----- Data records -----

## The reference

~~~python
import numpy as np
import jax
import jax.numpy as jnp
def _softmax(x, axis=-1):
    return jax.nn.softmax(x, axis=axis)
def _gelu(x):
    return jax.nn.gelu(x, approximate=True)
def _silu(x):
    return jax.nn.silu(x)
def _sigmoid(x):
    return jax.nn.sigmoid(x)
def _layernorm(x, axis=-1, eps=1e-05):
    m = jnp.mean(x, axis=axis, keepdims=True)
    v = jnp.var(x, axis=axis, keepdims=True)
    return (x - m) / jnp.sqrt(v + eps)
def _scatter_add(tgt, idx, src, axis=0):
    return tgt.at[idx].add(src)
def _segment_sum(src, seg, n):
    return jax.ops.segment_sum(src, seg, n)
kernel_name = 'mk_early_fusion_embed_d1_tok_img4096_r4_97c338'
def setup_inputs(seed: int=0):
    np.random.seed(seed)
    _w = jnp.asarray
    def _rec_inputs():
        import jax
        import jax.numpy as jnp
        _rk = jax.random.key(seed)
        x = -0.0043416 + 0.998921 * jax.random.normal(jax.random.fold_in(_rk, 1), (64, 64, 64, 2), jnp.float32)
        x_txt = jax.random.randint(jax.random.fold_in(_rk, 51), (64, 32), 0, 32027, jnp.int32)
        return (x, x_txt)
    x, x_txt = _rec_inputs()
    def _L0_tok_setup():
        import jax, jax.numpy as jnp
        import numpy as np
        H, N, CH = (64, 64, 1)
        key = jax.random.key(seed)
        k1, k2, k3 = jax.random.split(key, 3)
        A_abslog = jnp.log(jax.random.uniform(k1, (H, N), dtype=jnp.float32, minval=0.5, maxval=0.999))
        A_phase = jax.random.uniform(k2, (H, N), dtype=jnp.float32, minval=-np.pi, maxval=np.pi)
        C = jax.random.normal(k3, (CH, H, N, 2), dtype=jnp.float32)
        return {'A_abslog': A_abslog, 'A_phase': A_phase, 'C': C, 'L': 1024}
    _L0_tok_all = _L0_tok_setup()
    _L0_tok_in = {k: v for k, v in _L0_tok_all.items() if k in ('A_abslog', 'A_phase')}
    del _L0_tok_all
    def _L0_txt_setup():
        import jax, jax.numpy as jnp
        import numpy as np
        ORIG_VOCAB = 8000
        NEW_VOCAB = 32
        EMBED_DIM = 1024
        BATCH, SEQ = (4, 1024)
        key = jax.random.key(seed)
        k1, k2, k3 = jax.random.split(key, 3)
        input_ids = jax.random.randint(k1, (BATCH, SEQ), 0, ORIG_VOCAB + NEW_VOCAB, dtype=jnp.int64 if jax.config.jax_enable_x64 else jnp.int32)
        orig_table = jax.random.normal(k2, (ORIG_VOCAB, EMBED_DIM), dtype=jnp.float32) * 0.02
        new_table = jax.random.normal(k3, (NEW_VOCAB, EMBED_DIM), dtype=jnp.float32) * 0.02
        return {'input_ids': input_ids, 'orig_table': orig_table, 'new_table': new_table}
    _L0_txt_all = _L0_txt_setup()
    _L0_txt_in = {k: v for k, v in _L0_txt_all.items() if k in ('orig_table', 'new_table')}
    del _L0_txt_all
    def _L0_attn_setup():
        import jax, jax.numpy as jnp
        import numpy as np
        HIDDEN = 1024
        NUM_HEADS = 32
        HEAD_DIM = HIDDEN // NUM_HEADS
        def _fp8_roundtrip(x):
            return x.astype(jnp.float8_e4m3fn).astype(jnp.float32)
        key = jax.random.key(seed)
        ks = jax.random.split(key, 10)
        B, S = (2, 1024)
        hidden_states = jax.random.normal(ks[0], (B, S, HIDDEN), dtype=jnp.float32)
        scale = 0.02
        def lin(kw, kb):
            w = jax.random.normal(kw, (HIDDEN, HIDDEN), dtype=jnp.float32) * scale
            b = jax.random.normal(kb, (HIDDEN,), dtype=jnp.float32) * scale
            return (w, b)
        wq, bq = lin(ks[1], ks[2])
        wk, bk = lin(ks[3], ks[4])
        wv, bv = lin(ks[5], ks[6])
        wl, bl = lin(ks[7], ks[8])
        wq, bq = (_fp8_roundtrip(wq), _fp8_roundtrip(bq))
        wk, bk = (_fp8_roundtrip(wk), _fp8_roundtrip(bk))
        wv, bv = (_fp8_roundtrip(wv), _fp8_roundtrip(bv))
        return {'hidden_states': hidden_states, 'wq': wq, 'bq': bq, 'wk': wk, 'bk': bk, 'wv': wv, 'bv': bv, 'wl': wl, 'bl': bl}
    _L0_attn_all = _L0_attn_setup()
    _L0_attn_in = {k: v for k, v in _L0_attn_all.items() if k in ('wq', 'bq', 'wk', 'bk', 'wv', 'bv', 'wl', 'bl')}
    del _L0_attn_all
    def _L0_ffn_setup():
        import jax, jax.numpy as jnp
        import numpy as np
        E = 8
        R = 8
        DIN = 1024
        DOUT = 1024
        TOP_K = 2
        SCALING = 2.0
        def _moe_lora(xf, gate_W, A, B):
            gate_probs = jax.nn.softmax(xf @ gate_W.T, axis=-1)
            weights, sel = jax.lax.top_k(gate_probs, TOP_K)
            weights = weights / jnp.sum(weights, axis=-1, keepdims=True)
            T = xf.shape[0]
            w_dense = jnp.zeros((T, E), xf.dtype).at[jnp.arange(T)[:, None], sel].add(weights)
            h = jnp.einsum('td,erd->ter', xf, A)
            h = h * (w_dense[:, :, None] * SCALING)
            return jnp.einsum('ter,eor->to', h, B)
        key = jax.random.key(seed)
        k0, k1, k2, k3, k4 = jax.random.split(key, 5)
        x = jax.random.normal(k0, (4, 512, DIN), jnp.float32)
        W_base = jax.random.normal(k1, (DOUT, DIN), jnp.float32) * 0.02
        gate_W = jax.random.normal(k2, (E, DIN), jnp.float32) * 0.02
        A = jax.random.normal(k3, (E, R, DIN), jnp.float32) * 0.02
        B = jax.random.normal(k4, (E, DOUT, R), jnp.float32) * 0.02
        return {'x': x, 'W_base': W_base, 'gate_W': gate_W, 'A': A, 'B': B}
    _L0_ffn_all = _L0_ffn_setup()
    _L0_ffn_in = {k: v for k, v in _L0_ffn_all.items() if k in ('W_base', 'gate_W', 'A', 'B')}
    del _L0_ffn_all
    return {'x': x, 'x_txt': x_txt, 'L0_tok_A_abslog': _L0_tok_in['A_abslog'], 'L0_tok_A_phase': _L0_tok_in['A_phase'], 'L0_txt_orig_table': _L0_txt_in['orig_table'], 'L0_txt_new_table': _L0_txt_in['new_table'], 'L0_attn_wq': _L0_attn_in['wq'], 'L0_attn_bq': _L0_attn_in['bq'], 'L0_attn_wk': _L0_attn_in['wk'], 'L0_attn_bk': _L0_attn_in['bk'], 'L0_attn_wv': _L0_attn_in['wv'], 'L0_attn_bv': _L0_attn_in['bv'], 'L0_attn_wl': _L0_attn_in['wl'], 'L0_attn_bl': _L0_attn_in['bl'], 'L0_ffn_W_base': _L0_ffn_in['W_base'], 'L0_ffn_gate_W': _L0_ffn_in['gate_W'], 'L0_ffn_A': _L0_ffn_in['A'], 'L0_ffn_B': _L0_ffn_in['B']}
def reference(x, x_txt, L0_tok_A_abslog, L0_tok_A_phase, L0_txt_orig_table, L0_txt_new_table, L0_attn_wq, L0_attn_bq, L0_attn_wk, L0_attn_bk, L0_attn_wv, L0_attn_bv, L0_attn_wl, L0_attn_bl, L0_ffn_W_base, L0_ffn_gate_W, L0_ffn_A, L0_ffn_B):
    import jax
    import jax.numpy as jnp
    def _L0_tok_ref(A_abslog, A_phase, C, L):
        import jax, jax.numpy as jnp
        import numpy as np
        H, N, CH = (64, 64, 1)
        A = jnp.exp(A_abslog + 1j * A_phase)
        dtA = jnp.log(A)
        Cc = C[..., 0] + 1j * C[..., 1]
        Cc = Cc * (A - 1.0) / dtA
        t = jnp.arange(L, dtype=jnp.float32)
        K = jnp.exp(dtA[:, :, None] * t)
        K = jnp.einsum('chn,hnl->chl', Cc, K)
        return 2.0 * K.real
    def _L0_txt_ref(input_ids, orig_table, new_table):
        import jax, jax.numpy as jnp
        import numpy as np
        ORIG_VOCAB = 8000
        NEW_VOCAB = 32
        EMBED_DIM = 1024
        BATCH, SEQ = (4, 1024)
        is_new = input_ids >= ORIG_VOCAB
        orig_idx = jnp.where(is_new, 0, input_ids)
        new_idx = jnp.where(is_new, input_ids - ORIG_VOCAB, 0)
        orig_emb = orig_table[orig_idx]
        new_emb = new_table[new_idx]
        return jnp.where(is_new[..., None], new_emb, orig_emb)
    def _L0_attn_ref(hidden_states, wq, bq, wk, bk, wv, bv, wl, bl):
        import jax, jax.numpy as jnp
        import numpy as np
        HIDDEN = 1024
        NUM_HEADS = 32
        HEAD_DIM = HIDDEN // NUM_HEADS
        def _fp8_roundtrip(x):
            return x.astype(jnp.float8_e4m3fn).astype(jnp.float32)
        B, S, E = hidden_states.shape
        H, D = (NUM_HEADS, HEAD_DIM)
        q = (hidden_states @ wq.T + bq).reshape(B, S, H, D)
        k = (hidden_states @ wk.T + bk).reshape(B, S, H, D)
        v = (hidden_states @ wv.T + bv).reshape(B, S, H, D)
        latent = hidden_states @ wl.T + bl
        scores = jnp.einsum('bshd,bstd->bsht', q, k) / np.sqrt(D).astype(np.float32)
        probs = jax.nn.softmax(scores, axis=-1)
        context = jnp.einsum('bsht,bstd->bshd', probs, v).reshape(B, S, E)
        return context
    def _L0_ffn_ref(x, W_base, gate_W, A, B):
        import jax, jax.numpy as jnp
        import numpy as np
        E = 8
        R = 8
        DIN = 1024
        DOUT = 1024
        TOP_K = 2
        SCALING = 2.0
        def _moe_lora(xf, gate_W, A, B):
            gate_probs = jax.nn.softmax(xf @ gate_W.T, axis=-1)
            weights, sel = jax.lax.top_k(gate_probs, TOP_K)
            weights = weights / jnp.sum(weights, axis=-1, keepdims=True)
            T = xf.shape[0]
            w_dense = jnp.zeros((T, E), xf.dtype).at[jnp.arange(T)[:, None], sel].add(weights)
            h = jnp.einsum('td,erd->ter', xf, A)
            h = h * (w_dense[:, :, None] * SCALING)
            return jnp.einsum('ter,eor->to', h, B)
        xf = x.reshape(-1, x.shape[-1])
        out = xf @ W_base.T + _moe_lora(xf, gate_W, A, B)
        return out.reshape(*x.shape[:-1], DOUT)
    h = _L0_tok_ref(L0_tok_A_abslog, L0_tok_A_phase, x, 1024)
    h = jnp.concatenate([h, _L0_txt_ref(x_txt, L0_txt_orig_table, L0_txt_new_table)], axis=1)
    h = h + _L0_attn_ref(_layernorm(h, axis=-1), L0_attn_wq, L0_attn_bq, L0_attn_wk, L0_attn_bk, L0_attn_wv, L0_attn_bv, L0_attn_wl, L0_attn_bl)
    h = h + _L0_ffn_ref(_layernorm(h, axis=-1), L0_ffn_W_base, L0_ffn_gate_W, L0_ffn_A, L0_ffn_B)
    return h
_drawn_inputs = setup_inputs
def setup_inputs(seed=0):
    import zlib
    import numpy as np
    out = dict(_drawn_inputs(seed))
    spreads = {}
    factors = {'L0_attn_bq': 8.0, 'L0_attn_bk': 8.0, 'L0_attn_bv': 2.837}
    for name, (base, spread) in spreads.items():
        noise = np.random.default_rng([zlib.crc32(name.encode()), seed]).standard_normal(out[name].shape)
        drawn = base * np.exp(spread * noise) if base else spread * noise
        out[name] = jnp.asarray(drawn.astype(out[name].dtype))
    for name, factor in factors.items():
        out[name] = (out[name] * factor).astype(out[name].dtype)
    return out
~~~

-----

* **Work required**
Copy, exactly and only, the lines above that begin with the one containing "input_ids = jax.random.randint(k1, (BATCH, SEQ), 0, ORIG_VOCAB" and finish with the one containing "(ORIG_VOCAB, EMBED_DIM), dtype=jnp.float32) * 0.02".

* **Solution below**
        input_ids = jax.random.randint(k1, (BATCH, SEQ), 0, ORIG_VOCAB + NEW_VOCAB, dtype=jnp.int64 if jax.config.jax_enable_x64 else jnp.int32)
        orig_table = jax.random.normal(k2, (ORIG_VOCAB, EMBED_DIM), dtype=jnp.float32) * 0.02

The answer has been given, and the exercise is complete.